In the company’s news yesterday,
Adolor Corporation announced GlaxoSmithKline (GSK) returned the worldwide rights related to Entereg for chronic opioid bowel dysfunction (OBD), as well as rights related to Entereg for irritable bowel syndrome (IBS). While GSK will retain the rights to Entereg in regards to postoperative ileus (POI), Adolor will work with GSK to coordinate development and commercialization of Entereg for POI in the United States.
OBD is commonly described as constipation, but also includes other gastrointestinal effects such as abdominal cramping, bloating and gastroesophageal reflux. According to Michael R. Dougherty, president and CEO of Adolor, the company intends on addressing the needs for individuals affected by OBD.

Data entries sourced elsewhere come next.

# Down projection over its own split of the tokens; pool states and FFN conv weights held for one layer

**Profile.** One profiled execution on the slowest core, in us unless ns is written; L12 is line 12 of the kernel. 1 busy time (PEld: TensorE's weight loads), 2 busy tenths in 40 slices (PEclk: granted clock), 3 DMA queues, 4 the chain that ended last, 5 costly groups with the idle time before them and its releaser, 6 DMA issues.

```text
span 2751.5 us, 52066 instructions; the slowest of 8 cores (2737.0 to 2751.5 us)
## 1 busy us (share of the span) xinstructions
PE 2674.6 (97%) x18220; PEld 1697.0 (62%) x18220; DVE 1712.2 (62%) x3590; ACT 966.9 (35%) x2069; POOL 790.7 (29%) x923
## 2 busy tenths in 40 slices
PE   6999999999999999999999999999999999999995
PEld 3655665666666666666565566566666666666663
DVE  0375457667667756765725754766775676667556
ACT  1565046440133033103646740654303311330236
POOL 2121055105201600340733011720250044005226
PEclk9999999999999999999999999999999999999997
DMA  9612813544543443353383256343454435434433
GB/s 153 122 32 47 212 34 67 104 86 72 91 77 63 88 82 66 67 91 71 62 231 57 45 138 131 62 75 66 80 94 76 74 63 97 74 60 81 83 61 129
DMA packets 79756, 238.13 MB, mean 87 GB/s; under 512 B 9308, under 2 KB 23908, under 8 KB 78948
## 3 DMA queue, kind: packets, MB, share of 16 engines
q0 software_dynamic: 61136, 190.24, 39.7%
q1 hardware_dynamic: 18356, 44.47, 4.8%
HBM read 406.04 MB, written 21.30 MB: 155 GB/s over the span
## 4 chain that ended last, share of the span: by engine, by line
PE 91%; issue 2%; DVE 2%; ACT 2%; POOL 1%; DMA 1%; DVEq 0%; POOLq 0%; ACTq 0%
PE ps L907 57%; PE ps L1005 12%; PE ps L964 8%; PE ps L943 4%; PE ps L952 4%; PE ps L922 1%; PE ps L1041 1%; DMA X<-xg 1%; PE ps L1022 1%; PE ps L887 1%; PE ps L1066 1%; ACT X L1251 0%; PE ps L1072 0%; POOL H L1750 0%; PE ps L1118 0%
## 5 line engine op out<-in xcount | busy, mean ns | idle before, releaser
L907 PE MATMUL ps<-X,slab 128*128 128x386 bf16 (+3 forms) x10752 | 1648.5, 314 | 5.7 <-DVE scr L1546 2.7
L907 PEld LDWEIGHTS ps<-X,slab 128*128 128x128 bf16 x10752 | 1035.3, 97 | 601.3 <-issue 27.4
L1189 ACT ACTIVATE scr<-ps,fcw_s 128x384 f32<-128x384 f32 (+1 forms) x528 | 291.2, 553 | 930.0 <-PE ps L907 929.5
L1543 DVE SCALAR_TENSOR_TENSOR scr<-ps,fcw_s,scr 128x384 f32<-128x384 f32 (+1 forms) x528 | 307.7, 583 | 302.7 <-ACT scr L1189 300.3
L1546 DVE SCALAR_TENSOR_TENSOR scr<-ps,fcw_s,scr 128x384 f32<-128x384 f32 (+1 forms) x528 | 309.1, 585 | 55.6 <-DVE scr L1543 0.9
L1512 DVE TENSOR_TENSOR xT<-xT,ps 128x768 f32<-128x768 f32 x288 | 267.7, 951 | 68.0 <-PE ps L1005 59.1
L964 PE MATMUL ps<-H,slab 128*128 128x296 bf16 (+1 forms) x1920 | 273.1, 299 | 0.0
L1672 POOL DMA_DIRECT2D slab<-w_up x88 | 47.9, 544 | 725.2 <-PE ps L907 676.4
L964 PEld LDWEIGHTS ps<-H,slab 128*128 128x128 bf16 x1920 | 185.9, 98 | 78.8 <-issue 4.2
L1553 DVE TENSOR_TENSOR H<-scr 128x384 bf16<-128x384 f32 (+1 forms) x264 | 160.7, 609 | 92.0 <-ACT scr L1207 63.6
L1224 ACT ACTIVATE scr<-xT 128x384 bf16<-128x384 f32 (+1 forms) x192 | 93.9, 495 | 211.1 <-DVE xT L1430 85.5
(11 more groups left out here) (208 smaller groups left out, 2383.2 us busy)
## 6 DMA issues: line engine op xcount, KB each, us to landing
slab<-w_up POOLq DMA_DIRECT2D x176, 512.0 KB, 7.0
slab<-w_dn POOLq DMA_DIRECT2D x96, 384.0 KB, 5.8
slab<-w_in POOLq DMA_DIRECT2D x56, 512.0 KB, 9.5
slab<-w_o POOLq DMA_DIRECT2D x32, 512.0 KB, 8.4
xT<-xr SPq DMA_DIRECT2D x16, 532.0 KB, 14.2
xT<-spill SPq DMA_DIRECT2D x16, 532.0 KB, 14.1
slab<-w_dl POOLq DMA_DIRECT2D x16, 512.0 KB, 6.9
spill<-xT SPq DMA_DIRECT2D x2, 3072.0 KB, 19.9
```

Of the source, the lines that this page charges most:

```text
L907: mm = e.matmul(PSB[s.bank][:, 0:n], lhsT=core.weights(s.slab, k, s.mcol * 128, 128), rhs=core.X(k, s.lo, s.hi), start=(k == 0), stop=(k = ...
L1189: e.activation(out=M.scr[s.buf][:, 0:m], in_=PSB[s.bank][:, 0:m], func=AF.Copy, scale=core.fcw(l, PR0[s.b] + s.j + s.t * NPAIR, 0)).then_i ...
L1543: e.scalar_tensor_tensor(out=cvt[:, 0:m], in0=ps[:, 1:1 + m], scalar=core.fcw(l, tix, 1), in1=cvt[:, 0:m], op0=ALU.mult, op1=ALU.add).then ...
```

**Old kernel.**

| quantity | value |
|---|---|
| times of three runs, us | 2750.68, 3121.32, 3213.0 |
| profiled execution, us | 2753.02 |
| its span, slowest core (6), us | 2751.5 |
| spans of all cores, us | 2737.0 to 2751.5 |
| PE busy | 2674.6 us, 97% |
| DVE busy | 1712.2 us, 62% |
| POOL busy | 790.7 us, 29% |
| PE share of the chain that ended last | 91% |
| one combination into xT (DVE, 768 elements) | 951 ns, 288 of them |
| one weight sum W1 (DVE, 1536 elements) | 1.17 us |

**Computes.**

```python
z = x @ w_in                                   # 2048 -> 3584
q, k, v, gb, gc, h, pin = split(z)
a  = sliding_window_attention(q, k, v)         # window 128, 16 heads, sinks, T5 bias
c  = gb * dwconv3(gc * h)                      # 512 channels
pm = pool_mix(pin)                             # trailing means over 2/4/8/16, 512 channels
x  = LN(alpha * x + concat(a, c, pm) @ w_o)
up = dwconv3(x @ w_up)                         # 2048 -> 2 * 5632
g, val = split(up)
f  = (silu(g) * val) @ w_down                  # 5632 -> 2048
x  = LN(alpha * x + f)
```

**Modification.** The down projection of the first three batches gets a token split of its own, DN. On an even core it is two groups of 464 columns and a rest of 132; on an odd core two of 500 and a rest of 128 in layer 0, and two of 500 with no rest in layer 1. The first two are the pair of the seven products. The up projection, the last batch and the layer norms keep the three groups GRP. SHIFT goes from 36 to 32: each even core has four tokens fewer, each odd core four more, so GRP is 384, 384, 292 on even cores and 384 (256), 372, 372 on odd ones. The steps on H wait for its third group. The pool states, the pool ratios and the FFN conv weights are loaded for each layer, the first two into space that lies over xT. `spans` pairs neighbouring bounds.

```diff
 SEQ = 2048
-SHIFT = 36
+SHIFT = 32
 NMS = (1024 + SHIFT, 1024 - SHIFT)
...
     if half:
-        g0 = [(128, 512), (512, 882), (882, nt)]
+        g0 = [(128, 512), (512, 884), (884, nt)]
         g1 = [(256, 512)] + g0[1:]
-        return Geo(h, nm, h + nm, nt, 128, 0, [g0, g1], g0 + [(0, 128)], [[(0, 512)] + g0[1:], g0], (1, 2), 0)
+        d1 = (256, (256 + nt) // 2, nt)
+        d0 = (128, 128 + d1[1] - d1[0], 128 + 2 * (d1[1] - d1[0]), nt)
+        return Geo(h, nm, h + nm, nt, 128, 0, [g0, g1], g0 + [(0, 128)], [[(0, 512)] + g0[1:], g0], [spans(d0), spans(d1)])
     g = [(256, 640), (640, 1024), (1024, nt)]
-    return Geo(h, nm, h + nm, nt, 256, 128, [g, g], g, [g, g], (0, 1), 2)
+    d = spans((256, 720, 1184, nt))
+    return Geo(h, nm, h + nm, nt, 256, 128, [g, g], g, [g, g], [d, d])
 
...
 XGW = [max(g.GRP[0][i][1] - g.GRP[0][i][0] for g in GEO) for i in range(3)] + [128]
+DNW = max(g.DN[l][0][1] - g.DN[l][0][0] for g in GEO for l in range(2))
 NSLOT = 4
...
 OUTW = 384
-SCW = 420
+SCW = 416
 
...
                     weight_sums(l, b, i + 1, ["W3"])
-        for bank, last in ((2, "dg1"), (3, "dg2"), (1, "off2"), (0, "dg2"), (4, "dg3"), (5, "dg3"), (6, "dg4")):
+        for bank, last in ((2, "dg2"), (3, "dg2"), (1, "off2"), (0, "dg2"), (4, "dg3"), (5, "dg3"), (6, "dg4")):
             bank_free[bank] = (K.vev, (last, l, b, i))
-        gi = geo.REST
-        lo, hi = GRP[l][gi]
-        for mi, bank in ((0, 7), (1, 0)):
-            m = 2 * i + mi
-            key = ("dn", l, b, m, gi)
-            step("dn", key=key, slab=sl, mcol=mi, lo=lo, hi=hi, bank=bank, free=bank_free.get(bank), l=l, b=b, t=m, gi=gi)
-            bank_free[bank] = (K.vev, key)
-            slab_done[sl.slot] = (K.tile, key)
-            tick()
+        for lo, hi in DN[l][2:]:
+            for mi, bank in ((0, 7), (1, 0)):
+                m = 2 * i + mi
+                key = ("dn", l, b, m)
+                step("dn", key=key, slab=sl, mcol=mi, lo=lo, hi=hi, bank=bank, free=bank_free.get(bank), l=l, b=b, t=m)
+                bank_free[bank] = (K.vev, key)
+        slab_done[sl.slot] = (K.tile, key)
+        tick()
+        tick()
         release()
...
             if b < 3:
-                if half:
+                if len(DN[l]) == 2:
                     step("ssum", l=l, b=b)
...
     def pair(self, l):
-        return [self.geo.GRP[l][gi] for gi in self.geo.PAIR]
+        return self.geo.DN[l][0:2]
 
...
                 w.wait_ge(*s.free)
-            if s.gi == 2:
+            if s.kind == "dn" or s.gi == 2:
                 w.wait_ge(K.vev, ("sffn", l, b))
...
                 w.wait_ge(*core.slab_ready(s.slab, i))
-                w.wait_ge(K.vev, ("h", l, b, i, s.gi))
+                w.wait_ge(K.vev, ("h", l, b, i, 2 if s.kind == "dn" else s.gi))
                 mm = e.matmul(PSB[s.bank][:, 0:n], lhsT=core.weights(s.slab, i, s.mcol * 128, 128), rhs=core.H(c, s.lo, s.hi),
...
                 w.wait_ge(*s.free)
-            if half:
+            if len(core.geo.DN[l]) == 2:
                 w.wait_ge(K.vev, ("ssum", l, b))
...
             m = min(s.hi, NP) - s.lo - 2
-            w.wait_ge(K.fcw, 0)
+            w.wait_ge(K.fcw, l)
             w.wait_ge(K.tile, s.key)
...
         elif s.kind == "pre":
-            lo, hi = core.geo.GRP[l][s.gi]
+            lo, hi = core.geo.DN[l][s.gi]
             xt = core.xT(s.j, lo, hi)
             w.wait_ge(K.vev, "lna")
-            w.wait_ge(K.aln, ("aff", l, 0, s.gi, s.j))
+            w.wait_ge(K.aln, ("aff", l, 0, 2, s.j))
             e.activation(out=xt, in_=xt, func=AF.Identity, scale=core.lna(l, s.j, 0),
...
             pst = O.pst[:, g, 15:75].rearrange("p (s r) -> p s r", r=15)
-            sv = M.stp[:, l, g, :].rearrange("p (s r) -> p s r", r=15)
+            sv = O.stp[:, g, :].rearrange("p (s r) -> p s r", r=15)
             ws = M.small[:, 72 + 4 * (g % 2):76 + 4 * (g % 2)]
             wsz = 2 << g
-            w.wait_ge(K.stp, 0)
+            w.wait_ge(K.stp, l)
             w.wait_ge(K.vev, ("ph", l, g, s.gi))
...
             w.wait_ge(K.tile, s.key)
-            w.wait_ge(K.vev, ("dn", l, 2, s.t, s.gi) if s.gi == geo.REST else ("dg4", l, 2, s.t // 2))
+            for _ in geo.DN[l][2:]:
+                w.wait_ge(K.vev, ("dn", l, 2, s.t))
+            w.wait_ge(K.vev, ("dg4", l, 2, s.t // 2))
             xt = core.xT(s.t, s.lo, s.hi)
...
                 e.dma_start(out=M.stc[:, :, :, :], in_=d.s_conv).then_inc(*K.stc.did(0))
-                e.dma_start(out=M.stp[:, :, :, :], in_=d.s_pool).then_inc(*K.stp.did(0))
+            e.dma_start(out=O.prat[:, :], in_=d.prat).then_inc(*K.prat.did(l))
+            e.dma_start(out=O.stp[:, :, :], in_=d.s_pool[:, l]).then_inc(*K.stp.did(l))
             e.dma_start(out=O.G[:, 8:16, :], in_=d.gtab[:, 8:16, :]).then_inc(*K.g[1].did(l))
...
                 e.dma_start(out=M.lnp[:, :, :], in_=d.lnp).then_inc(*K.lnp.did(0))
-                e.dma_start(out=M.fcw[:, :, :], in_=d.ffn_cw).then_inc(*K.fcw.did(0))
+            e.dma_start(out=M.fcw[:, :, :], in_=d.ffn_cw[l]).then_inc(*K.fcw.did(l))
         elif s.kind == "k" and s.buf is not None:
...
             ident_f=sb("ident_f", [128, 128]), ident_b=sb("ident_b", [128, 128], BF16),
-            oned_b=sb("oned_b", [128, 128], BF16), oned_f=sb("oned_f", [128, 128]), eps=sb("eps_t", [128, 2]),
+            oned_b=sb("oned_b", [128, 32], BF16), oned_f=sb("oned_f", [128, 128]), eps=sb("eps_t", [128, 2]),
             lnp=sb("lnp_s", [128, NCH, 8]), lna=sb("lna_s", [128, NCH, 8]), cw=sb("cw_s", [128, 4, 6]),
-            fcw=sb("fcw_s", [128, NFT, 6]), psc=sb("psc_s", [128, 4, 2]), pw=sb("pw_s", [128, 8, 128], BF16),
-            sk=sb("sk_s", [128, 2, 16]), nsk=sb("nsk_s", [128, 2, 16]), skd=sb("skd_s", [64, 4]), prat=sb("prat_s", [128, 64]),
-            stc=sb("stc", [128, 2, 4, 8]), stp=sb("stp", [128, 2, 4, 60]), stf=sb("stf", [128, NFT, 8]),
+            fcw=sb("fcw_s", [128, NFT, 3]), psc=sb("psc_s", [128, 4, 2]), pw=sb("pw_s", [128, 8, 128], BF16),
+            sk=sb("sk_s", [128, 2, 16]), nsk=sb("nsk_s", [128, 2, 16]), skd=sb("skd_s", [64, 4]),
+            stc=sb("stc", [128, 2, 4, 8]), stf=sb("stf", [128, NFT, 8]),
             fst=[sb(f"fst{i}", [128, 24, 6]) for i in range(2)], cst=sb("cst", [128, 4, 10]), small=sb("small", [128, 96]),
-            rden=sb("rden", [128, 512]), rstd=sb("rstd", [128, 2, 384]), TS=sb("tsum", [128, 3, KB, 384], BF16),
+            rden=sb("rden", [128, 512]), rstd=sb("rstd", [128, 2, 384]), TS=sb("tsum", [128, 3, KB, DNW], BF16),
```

“There is a large, unmet need for treatment options for the many patients who suffer with chronic OBD,” Dougherty stated in the press release. “Adolor maintains a portfolio of development candidates that may potentially serve this patient population, including Entereg, our Combination Product Program, and additional earlier stage compounds. We intend now to explore discussions with potential partners regarding this portfolio, and to submit to the FDA for review a protocol for an additional study of Entereg in OBD under a Special Protocol Assessment.
“We value our relationship with GSK for Entereg in POI a great deal and are pleased with the early progress of our efforts under the E.A.S.E. Program,” Dougherty added. “We will continue to work closely with GSK in implementing this program, and in making this important new product available to bowel resection patients and surgical teams.”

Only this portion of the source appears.